Firestorm Labs, a defence tech company based in San Diego, has raised $82 million in a Series B round led by Washington Harbour Partners.
Additional investors include NEA, which led the $47 million Series A in July 2025, as well as Ondas, In-Q-Tel, Lockheed Martin Ventures, Booz Allen Ventures, Geodesic, Motley Fool Ventures, among others.
Dan Magy, Ian Muceus, and Chad McCoy co-founded Firestorm in 2022 to address the vulnerability of centralised factories to supply-line attacks. Their answer is to move manufacturing capabilities right to the front lines.
The xCell system puts HP Multi Jet Fusion 3D printers inside a 20-foot container that can be flown to forward bases.
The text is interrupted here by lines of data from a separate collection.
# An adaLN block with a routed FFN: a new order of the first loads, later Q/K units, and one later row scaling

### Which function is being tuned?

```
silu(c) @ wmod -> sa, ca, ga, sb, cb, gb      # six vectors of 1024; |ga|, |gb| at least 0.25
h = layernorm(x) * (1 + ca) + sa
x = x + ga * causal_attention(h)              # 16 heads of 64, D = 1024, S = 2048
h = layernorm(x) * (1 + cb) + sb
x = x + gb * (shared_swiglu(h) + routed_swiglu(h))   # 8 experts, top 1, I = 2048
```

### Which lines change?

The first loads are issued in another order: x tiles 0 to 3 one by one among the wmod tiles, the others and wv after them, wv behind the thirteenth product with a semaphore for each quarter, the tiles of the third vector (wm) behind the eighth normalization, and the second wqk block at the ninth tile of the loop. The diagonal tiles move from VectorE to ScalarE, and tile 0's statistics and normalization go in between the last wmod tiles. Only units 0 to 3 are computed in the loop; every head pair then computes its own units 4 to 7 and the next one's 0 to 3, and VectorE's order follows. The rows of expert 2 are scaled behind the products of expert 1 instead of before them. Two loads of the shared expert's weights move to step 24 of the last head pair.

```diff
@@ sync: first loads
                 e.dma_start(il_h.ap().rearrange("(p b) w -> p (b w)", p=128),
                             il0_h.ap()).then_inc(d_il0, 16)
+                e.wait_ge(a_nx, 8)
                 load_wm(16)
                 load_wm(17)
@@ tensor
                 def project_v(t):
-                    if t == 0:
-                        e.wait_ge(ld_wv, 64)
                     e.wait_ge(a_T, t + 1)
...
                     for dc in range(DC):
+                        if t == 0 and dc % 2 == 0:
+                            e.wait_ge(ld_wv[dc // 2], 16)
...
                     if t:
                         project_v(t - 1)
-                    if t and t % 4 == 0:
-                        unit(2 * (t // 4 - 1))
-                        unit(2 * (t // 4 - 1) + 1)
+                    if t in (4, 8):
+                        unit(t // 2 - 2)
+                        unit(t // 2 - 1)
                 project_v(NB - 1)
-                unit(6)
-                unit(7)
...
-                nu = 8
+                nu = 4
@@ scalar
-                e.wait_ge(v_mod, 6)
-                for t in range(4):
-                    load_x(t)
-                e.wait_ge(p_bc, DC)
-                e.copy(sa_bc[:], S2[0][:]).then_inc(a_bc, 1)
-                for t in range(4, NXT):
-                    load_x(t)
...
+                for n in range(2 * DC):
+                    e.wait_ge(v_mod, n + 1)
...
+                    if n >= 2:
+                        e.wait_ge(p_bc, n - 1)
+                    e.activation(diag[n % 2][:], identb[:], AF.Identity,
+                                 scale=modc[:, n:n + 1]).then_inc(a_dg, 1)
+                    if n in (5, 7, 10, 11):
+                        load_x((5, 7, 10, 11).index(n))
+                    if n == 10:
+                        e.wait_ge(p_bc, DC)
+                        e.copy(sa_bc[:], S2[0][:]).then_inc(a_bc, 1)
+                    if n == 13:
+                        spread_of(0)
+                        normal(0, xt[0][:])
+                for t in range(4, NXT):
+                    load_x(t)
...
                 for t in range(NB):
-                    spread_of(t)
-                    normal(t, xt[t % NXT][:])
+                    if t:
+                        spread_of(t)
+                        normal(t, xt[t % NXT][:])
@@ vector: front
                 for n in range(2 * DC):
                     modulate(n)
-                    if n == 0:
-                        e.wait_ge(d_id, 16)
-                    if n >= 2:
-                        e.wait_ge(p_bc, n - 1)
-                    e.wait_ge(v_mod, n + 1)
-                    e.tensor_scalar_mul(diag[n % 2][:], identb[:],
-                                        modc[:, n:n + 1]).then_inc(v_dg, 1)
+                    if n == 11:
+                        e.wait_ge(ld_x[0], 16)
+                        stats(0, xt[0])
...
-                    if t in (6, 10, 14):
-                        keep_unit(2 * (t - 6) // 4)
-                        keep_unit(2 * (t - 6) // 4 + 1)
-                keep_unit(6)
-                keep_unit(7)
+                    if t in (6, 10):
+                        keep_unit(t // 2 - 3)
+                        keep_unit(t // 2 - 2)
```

Firestorm’s Tempest drone, which weighs 55 pounds and has a 6-foot fuselage, can be 3D-printed in just 9 hours and fully assembled in 36 hours.
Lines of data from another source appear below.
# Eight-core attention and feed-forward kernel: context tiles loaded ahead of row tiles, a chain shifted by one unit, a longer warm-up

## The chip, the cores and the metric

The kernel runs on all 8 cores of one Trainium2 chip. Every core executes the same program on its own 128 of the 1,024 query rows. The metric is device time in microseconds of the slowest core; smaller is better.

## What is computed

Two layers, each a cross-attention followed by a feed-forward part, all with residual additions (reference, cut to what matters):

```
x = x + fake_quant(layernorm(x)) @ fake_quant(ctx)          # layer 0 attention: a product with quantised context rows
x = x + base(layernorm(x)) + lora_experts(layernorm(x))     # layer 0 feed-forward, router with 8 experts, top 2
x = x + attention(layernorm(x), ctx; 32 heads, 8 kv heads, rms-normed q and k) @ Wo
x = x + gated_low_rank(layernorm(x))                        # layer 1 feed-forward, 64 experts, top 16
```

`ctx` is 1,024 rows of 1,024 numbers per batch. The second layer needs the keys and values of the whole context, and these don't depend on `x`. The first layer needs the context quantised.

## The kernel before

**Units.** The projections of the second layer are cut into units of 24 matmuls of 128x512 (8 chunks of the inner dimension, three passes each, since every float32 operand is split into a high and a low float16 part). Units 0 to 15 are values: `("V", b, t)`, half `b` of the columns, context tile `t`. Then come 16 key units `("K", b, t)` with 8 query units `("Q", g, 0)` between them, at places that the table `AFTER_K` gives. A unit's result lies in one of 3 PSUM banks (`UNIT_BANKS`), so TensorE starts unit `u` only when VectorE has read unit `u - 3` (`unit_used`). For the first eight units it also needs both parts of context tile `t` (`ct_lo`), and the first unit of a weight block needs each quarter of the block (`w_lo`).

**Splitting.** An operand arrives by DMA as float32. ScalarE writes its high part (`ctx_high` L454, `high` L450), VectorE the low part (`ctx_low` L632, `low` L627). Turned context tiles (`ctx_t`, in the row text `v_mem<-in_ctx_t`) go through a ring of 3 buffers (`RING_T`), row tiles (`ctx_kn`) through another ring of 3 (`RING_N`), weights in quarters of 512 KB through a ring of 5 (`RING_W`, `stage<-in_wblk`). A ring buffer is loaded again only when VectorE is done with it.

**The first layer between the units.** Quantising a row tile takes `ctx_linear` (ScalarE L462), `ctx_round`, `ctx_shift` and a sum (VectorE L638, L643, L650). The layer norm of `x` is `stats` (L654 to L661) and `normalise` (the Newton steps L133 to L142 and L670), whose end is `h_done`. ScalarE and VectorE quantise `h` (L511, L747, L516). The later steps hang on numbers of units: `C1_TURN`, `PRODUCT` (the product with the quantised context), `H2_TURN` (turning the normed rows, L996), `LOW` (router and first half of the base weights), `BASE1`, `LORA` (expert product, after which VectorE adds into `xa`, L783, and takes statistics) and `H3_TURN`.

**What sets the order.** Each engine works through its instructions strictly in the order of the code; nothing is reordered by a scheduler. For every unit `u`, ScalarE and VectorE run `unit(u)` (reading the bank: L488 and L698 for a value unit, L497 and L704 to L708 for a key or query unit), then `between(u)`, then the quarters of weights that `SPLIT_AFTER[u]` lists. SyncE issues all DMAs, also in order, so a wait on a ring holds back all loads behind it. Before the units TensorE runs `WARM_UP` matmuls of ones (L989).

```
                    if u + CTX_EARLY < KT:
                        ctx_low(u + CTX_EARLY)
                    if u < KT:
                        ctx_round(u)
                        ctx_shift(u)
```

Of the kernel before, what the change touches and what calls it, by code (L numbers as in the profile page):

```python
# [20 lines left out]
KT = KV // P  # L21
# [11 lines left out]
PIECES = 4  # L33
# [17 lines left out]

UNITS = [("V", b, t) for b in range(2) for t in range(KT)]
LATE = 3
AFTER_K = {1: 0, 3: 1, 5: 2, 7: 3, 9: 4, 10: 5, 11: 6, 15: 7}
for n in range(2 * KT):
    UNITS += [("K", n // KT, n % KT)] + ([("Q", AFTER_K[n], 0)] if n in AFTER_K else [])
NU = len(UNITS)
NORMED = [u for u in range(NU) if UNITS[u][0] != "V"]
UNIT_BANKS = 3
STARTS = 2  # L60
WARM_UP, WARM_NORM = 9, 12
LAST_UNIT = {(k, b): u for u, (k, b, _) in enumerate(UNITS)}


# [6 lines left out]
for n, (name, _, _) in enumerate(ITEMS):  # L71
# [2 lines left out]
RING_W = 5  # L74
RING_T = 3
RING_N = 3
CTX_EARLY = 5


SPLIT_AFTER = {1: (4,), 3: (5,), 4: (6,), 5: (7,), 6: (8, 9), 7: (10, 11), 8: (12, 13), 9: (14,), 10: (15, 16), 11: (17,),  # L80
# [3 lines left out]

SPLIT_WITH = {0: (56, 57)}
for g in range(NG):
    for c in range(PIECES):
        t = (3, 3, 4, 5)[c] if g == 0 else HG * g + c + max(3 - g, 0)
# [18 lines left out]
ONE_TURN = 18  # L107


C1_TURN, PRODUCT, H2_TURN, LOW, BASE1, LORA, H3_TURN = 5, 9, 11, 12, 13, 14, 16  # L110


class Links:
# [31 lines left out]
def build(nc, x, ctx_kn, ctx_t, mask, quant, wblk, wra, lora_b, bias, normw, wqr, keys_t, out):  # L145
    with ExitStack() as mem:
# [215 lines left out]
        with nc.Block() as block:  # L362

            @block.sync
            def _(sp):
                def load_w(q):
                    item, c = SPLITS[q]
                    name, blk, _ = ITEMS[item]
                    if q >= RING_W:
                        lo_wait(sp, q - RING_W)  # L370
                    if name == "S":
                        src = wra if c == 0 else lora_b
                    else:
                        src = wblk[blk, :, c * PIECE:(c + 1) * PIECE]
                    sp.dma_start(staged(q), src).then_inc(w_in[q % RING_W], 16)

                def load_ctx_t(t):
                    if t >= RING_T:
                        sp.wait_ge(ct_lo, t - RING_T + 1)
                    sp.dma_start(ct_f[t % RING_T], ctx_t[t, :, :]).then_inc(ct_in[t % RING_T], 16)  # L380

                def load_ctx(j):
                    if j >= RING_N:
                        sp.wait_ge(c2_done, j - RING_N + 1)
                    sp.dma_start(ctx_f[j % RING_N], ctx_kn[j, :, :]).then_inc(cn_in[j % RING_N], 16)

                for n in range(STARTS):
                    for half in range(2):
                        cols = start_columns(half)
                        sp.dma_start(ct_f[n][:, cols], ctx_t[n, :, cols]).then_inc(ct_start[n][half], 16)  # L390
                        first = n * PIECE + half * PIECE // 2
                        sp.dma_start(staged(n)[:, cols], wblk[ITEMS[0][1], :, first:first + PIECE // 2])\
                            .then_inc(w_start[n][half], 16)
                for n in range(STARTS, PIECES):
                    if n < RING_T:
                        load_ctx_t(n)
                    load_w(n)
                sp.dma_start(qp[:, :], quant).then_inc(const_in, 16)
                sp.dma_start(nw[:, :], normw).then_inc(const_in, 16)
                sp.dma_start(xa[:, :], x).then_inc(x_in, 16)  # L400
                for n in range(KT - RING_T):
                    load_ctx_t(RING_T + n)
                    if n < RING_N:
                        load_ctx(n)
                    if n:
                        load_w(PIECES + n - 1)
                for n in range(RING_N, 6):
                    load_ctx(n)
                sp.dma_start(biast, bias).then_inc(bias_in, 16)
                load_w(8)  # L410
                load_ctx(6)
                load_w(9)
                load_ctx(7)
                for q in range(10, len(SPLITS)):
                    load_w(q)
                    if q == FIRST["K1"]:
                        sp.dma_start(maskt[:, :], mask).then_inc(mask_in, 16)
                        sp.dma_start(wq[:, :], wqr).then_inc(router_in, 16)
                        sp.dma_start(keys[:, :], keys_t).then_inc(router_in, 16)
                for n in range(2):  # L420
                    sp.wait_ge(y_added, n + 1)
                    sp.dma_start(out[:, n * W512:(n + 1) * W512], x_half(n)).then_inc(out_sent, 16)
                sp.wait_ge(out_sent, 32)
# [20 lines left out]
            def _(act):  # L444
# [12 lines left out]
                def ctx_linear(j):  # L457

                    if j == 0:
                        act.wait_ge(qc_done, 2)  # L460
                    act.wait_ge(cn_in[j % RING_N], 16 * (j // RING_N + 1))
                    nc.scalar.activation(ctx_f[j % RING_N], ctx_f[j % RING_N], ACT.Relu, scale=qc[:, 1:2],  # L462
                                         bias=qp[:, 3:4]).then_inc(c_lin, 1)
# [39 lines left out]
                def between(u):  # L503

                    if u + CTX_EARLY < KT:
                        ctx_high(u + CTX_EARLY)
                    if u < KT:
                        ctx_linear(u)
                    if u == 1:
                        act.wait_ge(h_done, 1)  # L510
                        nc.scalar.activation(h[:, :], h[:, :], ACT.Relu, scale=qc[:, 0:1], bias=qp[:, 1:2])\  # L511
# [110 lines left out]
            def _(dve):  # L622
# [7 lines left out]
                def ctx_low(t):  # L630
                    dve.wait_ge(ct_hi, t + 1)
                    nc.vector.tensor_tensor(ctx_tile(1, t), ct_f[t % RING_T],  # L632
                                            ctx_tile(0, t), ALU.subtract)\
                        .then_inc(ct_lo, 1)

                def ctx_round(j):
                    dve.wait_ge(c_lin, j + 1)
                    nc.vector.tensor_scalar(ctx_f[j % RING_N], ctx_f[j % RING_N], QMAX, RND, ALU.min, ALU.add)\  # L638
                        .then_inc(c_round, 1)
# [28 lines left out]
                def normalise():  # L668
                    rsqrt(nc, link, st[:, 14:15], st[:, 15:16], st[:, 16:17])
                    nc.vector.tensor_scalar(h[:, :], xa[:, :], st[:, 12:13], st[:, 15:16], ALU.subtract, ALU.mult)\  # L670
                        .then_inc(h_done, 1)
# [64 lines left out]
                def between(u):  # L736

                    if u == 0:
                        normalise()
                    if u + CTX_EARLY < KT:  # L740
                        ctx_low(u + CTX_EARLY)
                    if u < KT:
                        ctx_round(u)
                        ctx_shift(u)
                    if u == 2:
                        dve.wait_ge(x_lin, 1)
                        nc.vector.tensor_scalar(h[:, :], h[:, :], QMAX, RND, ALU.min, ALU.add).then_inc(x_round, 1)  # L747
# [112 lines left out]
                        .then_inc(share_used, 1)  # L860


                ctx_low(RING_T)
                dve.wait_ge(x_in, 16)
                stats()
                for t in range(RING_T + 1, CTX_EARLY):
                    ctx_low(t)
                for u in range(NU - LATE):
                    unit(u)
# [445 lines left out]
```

xCell also works as an open system, so partner companies can adapt their platforms for 3D printing and use xCell units in the field. This positions Firestorm as a provider of manufacturing infrastructure.
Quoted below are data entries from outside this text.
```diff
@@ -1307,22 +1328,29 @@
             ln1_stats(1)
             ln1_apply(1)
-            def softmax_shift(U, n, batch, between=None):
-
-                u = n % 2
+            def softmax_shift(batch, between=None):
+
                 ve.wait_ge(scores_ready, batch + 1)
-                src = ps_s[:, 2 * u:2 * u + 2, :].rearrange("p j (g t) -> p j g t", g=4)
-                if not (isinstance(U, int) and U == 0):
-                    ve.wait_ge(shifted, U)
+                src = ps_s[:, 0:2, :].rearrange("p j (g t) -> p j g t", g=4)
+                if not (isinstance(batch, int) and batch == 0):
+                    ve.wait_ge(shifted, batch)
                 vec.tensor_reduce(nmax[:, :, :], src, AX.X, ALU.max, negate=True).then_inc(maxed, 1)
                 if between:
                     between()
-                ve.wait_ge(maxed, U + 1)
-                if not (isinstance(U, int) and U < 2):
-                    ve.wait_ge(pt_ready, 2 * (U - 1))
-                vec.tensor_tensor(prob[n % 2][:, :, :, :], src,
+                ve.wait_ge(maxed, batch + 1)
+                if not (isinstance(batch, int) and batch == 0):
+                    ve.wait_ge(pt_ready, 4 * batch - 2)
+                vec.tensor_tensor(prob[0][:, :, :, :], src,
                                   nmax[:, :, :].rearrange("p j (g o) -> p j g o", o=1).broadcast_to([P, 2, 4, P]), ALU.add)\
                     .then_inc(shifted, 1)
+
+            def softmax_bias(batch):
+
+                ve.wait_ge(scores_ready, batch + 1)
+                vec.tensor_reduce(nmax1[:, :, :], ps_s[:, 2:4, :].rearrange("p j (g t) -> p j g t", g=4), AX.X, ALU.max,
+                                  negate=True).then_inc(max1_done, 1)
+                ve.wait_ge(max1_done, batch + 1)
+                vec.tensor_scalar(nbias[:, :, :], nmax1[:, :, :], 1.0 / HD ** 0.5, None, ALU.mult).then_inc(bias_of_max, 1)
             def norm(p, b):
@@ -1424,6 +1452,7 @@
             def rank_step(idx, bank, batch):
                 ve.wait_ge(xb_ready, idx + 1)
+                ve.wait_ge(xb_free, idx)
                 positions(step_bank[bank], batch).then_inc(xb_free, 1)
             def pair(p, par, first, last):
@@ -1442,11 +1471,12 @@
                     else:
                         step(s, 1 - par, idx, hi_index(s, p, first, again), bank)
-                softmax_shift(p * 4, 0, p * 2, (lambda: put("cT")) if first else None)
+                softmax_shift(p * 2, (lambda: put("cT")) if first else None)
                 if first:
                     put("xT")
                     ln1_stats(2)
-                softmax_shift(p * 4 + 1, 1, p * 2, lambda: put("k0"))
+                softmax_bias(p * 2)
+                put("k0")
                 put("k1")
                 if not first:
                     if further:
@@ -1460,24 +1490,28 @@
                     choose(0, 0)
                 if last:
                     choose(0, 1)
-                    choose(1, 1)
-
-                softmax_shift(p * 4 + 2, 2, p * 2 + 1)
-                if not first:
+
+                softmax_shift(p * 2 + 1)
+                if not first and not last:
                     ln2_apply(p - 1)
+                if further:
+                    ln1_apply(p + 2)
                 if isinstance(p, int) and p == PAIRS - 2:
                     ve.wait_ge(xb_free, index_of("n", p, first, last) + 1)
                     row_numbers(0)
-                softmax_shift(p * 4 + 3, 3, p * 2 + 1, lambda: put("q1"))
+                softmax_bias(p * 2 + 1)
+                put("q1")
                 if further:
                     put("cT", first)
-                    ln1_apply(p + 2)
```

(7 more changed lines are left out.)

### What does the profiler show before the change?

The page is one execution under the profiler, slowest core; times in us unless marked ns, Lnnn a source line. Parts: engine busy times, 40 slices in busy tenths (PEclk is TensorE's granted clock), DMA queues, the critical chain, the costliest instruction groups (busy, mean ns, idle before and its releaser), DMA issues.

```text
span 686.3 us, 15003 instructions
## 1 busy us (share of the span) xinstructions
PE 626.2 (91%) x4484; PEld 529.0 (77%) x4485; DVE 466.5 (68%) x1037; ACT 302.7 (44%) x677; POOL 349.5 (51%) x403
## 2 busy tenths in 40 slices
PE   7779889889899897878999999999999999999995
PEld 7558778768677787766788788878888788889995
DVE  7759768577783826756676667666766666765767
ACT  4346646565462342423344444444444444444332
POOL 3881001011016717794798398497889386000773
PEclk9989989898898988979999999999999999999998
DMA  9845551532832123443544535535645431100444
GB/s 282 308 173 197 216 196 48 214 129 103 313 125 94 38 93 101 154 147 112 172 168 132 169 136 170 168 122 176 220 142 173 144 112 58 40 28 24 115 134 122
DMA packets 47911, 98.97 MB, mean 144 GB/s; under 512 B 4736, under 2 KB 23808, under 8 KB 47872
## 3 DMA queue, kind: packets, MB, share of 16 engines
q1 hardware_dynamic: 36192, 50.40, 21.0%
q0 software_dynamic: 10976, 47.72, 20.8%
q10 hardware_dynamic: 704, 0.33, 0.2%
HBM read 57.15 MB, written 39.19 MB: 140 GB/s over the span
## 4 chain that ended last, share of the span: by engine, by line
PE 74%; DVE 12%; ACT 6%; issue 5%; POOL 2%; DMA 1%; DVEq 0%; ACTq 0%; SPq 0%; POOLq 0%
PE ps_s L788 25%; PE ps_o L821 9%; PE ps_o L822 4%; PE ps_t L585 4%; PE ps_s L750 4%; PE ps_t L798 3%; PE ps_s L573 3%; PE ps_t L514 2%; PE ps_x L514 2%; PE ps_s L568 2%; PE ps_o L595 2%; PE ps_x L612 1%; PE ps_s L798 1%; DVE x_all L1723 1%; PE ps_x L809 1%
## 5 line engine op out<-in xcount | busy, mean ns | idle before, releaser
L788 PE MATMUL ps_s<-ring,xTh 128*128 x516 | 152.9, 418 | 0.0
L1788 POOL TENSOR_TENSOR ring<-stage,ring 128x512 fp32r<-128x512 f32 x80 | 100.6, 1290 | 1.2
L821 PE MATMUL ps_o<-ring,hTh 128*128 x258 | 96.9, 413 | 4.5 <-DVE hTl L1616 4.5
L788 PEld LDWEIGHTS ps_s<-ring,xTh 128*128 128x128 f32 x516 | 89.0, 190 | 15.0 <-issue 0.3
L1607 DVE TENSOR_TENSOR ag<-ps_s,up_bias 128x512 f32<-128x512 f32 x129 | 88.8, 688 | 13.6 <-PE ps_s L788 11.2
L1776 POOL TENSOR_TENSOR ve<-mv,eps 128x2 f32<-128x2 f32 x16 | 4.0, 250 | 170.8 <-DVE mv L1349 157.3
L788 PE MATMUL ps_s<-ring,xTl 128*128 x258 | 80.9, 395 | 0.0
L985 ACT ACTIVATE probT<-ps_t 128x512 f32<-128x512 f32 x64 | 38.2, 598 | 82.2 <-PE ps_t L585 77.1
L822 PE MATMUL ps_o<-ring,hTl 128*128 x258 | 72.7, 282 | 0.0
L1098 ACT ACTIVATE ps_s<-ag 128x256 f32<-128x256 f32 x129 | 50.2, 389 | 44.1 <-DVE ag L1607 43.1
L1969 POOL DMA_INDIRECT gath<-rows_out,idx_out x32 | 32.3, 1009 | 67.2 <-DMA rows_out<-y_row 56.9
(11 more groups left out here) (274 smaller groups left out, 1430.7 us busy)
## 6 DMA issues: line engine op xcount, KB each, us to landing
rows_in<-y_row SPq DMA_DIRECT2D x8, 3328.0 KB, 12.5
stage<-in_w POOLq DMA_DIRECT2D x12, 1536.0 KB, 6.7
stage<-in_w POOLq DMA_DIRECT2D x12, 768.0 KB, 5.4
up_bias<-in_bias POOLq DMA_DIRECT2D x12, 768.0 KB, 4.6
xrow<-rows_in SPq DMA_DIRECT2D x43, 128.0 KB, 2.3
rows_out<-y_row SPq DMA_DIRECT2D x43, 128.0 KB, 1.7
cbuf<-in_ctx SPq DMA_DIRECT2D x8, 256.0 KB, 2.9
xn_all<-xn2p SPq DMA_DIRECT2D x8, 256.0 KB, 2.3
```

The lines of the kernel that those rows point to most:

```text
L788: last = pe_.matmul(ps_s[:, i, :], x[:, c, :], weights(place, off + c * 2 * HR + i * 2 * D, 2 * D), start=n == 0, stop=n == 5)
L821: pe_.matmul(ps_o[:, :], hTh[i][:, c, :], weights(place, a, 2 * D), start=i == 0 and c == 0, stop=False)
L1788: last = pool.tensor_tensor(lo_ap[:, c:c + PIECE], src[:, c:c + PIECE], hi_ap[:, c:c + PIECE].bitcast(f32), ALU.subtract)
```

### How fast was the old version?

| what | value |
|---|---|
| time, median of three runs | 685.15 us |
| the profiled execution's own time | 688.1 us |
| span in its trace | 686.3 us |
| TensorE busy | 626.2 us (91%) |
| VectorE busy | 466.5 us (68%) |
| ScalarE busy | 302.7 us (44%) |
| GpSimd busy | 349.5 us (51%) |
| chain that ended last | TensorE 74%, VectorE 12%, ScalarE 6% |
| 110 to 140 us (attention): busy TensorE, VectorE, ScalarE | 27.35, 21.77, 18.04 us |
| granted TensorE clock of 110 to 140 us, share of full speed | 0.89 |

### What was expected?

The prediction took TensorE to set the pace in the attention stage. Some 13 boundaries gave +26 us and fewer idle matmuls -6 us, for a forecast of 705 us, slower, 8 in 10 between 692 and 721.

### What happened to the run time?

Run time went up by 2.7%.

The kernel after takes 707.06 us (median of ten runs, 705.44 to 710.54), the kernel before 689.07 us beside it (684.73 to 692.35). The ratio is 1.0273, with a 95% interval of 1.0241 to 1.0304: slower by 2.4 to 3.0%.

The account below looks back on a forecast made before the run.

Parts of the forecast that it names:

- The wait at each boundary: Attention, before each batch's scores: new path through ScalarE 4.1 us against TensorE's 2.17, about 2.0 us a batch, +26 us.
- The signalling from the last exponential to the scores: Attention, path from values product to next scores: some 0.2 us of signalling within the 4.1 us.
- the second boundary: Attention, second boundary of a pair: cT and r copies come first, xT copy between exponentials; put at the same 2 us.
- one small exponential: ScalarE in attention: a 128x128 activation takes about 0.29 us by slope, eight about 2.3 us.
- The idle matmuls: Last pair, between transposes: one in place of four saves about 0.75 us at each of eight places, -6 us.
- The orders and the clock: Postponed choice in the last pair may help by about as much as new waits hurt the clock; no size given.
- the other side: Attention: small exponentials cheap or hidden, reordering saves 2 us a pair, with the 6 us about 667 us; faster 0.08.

Other companies in defence additive manufacturing include SPEE3D’s EMU field printer, Craitor’s FieldFab, and larger drone platforms from Anduril and Kratos. Magy named General Atomics, Shield AI, and Kratos as the main San Diego competitors Firestorm wants to challenge.
What sets the xCell model apart is not its 3D printing technology, but how the system is put together. Its main strengths are rugged deployment, off-grid operation, ease of use for field operators, and an open design that allows military units to produce many different parts.
With this funding round, Firestorm has now raised a total of $153 million across seed, Series A, and Series B rounds. Over the past year, the company grew from 40 to more than 160 employees.
The new funds will help scale up xCell production, expand deployments, and support more hiring.